Much love to you, and your beautiful family. You know, flea is fleeing to Cape Cod so I'm sensing a whole diaspora of families returning to the welcoming environs of Massachusetts. Sometimes the Geographical solution is the correct one.


sj - Jan 03, 2022 8:59:32 pm PST #48 of 86
"There are few hours in life more agreeable than the hour dedicated to the ceremony known as afternoon tea."

Things got better for me when we were able to travel up to MA this summer, and I feel more strongly than ever the pull to move back up there. We've pretty much given up on trying to move for Mark's job, and he's feeling pretty burned out on academia anyway, so it's up to me now to find a job that will get us back to Massachusetts. So that is the big project for 2022.

I very much approve of this project. Let me know if there is anything I can do to help from here.

I'm sensing a whole diaspora of families returning to the welcoming environs of Massachusetts.

More MA buffistas would be awesome.


flea - Jan 04, 2022 4:14:10 am PST #49 of 86
information libertarian

The problem with the welcoming environs of Massachusetts is the housing prices.


sj - Jan 04, 2022 9:46:22 am PST #50 of 86
"There are few hours in life more agreeable than the hour dedicated to the ceremony known as afternoon tea."

They have been going up and up lately. We’ve gotten so many letters from real estate people who want to buy our house, which is not for sale.

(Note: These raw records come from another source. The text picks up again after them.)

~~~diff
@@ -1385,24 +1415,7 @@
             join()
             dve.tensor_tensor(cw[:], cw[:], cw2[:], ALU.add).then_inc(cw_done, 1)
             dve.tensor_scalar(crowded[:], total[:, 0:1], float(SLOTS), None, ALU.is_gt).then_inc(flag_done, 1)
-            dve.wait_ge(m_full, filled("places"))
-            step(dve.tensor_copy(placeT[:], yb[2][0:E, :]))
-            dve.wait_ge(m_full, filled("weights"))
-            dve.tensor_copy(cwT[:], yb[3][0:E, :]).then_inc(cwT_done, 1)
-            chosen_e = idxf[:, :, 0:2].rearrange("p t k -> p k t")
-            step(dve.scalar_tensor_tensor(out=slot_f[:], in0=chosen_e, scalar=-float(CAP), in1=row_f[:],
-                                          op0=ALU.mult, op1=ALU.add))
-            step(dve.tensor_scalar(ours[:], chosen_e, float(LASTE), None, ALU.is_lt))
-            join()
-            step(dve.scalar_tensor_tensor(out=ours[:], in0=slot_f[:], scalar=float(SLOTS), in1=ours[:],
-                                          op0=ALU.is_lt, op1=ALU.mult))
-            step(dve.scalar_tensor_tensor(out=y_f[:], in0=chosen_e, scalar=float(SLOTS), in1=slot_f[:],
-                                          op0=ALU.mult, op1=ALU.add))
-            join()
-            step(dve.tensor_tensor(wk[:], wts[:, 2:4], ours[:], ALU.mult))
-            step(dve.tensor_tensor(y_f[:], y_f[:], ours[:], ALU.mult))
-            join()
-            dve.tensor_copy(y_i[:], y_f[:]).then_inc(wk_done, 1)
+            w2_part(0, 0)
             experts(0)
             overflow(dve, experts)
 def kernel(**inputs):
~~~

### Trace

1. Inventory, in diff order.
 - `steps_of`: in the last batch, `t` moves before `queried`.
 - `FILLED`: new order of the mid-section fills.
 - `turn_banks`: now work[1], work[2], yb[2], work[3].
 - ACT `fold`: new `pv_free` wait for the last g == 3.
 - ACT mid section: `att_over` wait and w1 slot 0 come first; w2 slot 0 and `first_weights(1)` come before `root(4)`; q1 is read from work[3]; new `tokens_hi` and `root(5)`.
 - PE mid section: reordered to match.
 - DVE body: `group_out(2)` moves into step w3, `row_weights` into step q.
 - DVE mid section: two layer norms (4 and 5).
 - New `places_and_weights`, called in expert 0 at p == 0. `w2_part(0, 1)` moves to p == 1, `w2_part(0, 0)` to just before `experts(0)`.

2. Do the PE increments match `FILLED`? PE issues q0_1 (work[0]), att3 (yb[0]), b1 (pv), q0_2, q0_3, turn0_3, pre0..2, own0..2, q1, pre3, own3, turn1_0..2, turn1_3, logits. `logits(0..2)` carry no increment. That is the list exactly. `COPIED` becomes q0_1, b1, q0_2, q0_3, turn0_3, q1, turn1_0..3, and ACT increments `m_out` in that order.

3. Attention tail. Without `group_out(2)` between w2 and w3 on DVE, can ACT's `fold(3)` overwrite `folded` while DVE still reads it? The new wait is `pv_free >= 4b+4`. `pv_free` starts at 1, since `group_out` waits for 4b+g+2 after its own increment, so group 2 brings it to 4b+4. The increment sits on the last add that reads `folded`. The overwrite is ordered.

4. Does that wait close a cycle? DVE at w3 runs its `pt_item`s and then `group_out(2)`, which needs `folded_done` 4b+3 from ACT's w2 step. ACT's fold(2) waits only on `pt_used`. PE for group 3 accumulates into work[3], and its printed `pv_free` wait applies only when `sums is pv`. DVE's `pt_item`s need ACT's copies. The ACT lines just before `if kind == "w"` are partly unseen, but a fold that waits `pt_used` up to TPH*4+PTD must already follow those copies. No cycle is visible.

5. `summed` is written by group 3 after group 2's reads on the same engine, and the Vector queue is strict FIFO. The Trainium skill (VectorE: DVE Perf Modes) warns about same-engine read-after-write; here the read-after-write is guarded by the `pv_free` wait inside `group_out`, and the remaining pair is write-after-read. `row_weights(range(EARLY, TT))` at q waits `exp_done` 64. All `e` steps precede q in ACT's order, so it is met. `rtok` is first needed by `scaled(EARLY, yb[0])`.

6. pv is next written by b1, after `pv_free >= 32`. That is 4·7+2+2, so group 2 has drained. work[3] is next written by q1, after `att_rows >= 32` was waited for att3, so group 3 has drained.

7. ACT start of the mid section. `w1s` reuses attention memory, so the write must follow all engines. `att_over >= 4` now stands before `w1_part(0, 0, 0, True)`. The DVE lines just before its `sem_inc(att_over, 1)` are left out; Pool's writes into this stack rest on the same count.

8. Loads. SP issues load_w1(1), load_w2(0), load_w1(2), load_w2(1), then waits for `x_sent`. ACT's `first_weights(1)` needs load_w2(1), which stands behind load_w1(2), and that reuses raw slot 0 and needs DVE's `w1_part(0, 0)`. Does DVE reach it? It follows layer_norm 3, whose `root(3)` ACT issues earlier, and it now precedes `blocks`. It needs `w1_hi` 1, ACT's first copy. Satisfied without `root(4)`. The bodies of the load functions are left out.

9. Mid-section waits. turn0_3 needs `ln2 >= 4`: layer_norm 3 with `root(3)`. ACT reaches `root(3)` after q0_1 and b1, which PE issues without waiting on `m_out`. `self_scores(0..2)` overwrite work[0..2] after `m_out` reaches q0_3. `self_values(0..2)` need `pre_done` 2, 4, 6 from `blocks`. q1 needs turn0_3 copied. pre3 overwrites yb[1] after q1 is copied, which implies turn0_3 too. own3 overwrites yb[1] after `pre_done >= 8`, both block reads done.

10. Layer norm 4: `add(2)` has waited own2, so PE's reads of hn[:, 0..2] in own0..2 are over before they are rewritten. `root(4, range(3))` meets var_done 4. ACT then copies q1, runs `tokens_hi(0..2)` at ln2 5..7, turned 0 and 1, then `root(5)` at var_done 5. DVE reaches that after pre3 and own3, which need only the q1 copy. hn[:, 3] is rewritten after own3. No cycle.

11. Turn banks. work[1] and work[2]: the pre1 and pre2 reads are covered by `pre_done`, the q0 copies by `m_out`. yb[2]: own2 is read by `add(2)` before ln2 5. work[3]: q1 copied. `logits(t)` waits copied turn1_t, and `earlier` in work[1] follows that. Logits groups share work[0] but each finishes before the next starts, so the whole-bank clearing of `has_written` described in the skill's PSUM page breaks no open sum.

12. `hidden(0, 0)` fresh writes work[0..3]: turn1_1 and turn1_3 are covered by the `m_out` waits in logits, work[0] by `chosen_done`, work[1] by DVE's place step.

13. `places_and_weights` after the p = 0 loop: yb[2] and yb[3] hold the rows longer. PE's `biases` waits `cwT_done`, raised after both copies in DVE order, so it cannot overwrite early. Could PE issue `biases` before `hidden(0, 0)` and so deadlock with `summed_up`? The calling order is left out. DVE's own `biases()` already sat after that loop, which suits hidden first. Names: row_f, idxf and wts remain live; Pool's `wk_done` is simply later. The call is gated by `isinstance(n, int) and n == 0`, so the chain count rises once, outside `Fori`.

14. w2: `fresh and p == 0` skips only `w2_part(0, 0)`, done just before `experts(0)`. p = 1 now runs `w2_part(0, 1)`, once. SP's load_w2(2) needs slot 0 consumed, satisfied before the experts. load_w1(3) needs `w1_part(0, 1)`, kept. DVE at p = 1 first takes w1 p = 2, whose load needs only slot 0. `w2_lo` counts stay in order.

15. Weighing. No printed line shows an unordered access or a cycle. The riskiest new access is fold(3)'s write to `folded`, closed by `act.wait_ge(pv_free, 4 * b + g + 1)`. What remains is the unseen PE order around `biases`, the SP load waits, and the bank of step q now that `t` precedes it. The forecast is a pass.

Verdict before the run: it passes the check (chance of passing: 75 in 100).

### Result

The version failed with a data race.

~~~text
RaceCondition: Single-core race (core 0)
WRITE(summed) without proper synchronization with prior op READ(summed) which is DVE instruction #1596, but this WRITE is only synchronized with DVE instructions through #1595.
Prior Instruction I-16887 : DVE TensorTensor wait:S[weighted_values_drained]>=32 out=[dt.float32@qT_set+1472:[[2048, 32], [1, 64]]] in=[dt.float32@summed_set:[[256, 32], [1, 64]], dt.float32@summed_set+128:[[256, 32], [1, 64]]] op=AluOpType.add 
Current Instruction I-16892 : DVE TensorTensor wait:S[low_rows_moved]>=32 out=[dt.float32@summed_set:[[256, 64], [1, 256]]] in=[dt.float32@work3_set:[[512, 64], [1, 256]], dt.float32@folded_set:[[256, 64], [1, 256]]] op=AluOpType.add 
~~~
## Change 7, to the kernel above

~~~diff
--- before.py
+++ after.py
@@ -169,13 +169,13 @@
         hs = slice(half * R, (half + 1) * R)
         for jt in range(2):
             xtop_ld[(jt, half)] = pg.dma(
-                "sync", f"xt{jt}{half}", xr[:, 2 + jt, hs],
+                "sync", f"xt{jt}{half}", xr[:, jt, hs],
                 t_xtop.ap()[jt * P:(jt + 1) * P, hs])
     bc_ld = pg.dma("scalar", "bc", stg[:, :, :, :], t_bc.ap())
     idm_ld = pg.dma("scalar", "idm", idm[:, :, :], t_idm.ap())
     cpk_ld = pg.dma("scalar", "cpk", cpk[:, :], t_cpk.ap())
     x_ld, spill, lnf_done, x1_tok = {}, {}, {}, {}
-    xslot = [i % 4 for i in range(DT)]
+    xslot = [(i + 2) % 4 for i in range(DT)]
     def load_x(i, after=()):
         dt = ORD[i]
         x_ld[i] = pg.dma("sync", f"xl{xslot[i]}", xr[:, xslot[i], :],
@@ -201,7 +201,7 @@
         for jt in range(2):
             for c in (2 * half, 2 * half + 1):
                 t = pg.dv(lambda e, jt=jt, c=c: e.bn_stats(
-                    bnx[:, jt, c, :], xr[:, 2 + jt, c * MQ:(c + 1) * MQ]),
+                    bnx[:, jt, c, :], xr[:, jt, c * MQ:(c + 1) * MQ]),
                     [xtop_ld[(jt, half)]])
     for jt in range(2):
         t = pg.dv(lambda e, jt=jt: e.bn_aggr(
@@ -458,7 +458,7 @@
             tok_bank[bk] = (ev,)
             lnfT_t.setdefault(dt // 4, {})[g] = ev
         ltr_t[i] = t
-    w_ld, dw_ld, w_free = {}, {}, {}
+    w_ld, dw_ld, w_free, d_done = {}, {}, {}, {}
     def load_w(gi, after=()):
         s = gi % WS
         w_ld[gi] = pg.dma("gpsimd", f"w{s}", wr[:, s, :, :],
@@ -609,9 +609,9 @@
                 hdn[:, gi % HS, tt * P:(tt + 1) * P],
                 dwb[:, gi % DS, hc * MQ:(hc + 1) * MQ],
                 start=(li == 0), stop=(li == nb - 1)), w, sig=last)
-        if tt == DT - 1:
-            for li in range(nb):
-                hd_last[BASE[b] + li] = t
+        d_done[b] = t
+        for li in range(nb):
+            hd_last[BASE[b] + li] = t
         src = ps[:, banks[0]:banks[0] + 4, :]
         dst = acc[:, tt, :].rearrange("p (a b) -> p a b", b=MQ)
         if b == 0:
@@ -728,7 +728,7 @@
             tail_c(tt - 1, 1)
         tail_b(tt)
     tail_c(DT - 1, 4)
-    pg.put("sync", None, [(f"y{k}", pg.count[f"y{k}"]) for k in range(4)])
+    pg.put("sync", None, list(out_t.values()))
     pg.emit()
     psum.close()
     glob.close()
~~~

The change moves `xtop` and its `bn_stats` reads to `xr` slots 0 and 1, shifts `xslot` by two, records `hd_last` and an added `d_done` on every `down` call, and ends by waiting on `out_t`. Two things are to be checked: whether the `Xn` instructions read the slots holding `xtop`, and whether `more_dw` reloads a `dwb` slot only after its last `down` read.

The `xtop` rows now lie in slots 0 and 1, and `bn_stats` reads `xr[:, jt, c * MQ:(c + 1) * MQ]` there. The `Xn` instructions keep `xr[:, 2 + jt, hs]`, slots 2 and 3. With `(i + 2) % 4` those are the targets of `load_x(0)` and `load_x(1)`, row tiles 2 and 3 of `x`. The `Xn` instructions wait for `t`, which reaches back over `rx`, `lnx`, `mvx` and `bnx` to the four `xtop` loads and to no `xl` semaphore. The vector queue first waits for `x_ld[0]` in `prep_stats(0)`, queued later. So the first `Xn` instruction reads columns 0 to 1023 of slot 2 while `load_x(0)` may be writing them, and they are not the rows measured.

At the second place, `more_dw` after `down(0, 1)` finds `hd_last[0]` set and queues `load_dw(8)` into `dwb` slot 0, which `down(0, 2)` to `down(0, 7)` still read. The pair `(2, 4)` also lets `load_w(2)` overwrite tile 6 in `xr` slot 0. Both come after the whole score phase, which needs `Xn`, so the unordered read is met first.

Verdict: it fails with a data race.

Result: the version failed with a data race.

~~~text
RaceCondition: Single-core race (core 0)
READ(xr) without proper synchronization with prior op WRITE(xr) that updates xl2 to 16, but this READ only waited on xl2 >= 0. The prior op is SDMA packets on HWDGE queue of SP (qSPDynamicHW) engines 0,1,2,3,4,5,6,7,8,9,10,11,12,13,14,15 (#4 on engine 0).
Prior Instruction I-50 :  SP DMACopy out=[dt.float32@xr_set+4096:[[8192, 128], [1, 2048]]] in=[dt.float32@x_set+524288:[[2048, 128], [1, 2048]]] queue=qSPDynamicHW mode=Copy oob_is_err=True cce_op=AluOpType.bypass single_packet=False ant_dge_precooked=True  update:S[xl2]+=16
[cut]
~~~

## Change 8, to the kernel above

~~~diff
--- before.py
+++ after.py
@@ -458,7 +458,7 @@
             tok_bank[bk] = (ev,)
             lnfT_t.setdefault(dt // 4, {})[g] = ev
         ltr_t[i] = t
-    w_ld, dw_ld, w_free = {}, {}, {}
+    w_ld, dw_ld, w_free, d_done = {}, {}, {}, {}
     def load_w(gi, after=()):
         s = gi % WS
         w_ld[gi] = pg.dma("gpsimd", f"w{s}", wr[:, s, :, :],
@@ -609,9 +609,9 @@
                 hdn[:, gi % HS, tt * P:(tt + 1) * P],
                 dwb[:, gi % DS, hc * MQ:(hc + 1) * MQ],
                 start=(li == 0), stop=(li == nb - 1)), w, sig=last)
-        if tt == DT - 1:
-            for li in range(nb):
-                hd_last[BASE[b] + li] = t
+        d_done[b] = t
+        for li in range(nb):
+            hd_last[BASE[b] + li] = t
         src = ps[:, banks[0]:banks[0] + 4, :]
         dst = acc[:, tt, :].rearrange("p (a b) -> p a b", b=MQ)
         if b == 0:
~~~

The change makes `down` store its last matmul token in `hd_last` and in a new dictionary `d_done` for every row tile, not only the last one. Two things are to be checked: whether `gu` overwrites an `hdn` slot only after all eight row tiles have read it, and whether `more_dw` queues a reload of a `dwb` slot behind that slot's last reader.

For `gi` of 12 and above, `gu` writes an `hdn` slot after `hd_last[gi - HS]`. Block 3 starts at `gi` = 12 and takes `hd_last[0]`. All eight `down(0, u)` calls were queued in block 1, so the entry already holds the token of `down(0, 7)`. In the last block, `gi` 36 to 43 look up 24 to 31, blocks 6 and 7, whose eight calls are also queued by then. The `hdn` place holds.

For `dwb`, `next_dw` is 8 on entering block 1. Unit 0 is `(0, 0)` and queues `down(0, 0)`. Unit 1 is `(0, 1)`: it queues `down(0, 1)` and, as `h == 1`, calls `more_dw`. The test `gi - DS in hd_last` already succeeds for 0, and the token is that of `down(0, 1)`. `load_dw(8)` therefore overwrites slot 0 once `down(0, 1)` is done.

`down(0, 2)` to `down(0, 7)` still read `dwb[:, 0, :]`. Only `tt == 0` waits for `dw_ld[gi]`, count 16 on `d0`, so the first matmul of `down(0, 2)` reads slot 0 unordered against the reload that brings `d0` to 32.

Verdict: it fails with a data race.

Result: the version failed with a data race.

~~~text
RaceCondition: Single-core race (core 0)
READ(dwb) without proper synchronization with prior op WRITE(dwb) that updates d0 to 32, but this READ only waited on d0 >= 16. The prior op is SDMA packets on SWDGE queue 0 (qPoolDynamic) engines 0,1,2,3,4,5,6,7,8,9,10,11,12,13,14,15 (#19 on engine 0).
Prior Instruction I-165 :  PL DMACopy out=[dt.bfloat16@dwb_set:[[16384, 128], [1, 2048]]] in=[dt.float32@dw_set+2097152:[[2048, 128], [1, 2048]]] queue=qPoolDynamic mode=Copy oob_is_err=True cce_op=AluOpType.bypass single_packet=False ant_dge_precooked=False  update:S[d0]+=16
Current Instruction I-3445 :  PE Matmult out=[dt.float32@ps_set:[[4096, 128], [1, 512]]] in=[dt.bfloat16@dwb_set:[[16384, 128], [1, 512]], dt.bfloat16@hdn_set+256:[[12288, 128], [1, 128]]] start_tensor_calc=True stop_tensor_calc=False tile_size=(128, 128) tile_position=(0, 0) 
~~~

dcp - Jan 04, 2022 10:30:35 am PST #51 of 86
The more I learn, the more I realize how little I know.

Be wary. I have been getting text messages from strangers wanting to buy the house I haven't lived in since 2007.


Toddson - Jan 04, 2022 10:49:50 am PST #52 of 86
Friends don't let friends read "Atlas Shrugged"

Some people - much less ethical than you - would jump on that and sell. It's happened.